## EXERCISE
Take the data below and extract the lines from the one with "w = (x3 @ W_qkv.T).reshape(B, N, HEADS, d).transpose(0, 2, 1, 3)" to the one with "Pi_n = Pi /", inclusive, exactly as written.

## Stored records

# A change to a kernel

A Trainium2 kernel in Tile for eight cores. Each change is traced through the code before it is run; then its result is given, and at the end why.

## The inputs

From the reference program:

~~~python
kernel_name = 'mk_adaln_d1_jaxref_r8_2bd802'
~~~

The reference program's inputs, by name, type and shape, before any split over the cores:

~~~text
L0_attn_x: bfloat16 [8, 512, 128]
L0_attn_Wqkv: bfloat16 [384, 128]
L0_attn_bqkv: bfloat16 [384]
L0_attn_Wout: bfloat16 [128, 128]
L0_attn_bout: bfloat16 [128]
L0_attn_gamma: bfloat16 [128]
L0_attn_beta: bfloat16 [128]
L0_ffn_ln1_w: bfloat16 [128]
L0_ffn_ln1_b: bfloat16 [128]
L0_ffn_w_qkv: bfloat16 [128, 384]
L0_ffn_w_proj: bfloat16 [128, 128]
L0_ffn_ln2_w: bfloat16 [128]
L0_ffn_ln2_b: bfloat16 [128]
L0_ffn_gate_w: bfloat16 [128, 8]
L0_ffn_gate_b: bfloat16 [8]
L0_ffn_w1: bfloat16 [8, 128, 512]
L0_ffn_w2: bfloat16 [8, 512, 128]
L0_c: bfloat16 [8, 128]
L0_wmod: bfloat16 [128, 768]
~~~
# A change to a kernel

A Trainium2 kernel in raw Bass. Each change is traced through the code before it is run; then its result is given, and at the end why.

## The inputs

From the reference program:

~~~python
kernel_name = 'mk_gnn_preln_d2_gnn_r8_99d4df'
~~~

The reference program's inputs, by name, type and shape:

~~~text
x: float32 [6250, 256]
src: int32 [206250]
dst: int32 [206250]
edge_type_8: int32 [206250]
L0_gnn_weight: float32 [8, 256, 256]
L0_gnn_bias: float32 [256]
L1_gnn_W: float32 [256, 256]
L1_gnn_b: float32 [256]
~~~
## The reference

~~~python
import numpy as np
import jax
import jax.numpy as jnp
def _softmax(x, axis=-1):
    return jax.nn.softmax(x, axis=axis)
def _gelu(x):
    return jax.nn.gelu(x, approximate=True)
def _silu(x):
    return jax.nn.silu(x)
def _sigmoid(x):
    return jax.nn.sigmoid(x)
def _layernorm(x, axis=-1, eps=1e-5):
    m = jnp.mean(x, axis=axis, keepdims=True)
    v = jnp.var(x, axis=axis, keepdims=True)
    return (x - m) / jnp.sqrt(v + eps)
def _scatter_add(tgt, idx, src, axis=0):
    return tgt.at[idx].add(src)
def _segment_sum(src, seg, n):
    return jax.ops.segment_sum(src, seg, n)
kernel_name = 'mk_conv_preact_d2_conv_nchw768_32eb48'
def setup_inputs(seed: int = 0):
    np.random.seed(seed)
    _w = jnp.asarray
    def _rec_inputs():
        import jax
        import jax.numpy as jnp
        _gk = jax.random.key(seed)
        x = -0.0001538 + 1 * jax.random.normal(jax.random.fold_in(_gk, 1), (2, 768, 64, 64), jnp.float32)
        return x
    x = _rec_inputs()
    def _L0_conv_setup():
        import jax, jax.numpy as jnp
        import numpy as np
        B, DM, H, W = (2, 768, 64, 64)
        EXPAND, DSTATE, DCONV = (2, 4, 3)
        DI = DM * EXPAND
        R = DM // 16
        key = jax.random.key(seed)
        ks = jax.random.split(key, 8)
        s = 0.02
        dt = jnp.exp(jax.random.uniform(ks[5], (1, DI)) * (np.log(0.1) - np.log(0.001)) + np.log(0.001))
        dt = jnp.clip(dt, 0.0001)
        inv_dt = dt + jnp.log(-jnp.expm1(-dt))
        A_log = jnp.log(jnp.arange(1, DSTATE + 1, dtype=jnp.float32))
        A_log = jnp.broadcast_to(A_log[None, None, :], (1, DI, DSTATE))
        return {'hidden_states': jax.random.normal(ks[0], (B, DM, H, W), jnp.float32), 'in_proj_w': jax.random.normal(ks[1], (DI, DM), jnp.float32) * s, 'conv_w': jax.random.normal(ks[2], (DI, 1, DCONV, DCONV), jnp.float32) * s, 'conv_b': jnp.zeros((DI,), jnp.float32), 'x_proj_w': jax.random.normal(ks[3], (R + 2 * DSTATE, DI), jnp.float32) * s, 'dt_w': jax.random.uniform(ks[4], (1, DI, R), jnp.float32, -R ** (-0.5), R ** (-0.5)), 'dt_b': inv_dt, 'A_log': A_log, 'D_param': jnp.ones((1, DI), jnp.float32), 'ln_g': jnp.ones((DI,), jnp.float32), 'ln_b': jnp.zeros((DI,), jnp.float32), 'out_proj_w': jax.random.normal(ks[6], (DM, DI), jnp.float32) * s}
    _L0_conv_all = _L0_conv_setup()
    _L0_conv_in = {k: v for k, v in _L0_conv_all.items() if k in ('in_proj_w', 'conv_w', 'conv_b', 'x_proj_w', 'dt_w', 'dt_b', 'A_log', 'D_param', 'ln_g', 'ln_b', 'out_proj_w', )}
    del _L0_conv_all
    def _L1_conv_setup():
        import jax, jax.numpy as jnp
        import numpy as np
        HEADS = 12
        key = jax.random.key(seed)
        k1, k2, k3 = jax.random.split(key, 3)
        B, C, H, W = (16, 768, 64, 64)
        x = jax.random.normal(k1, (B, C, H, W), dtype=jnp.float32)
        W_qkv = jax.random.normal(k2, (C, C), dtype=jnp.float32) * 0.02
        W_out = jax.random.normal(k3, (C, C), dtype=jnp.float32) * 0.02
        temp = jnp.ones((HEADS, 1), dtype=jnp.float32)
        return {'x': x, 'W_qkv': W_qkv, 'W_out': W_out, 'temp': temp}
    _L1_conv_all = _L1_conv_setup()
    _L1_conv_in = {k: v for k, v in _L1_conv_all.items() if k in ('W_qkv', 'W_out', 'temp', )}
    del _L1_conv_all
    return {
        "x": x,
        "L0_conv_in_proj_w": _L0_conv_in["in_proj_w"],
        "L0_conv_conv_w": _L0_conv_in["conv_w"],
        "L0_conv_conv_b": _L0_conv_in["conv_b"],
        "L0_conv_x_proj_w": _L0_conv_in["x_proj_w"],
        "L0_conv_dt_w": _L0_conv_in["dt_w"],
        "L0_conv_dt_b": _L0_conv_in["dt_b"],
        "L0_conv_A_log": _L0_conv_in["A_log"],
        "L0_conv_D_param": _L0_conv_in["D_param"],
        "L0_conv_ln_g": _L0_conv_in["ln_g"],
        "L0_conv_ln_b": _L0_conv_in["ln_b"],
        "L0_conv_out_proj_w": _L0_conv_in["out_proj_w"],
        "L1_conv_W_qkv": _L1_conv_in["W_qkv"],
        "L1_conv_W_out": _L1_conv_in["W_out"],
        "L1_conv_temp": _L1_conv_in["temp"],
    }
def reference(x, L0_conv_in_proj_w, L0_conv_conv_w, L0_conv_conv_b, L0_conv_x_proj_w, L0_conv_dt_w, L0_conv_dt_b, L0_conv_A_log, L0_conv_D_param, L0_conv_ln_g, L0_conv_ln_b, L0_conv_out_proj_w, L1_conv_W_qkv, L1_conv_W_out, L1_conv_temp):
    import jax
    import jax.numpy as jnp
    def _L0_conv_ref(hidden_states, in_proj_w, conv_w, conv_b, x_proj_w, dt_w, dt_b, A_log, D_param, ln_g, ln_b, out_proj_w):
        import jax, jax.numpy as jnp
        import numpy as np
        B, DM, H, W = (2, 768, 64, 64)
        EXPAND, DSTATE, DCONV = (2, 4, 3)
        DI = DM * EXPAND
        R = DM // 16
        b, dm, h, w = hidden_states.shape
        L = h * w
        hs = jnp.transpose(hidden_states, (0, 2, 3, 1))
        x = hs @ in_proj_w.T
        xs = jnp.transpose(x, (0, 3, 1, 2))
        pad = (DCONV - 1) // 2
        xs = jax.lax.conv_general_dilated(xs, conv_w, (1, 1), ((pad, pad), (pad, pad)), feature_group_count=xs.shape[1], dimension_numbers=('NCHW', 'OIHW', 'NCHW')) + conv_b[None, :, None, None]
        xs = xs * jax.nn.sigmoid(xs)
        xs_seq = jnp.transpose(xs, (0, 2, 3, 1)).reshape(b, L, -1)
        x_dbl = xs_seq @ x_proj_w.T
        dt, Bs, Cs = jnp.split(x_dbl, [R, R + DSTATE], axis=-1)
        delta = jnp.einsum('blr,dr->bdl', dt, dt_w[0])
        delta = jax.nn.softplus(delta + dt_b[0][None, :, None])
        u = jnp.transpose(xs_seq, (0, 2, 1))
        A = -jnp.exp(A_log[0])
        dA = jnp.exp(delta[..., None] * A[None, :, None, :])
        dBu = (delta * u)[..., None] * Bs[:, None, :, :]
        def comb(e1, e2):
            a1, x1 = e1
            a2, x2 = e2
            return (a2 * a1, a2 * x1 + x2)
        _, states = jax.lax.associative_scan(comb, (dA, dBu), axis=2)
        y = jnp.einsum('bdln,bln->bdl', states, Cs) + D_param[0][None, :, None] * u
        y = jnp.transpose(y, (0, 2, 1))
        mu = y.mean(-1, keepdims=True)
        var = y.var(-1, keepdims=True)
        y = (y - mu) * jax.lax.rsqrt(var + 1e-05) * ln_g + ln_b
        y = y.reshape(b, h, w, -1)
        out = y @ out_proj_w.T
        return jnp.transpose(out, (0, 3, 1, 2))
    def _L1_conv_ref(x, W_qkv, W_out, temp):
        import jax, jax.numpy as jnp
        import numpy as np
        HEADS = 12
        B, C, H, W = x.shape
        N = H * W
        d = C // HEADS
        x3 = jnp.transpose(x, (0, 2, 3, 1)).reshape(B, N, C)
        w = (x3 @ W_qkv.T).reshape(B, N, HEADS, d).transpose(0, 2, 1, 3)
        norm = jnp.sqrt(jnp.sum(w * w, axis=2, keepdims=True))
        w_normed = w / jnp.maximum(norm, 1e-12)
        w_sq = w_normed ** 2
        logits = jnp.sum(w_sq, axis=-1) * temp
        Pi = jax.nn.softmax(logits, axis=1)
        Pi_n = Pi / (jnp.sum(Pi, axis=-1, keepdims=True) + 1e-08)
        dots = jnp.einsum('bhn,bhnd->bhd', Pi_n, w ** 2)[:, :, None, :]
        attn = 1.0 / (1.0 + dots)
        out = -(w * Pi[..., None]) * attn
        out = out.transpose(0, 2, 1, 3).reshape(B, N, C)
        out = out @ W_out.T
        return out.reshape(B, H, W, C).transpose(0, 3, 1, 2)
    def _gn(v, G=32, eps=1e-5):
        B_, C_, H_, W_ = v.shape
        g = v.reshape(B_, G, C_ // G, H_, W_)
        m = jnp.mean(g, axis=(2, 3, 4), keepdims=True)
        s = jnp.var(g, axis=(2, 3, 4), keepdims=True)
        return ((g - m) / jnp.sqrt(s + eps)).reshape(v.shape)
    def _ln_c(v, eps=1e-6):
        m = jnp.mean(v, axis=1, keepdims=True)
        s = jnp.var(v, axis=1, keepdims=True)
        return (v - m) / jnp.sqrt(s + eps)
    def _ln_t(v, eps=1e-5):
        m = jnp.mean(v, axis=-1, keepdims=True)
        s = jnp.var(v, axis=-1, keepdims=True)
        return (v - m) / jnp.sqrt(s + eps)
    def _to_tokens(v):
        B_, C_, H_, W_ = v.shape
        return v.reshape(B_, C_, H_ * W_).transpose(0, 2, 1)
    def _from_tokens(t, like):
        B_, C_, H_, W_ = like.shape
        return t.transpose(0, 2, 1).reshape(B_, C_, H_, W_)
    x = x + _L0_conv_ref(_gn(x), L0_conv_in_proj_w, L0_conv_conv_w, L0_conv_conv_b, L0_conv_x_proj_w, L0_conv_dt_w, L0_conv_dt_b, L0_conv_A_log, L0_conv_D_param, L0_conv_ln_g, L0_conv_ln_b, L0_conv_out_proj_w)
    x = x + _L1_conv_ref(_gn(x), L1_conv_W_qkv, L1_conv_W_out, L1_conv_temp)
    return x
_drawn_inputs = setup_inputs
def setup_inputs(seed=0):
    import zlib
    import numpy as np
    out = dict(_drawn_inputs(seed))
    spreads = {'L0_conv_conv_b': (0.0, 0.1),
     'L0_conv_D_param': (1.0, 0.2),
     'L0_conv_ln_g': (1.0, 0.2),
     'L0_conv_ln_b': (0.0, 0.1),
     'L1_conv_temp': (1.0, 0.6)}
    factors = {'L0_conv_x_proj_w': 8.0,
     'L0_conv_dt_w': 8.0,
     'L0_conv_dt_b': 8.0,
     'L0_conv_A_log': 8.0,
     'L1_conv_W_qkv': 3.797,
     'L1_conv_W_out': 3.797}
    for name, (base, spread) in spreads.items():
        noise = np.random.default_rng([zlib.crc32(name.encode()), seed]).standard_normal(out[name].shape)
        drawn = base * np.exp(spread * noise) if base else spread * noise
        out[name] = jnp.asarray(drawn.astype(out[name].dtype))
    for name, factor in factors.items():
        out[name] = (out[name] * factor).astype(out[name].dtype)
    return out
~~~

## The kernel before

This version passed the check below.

## EXERCISE SOLUTION
        w = (x3 @ W_qkv.T).reshape(B, N, HEADS, d).transpose(0, 2, 1, 3)
        norm = jnp.sqrt(jnp.sum(w * w, axis=2, keepdims=True))
        w_normed = w / jnp.maximum(norm, 1e-12)
        w_sq = w_normed ** 2
        logits = jnp.sum(w_sq, axis=-1) * temp
        Pi = jax.nn.softmax(logits, axis=1)
        Pi_n = Pi / (jnp.sum(Pi, axis=-1, keepdims=True) + 1e-08)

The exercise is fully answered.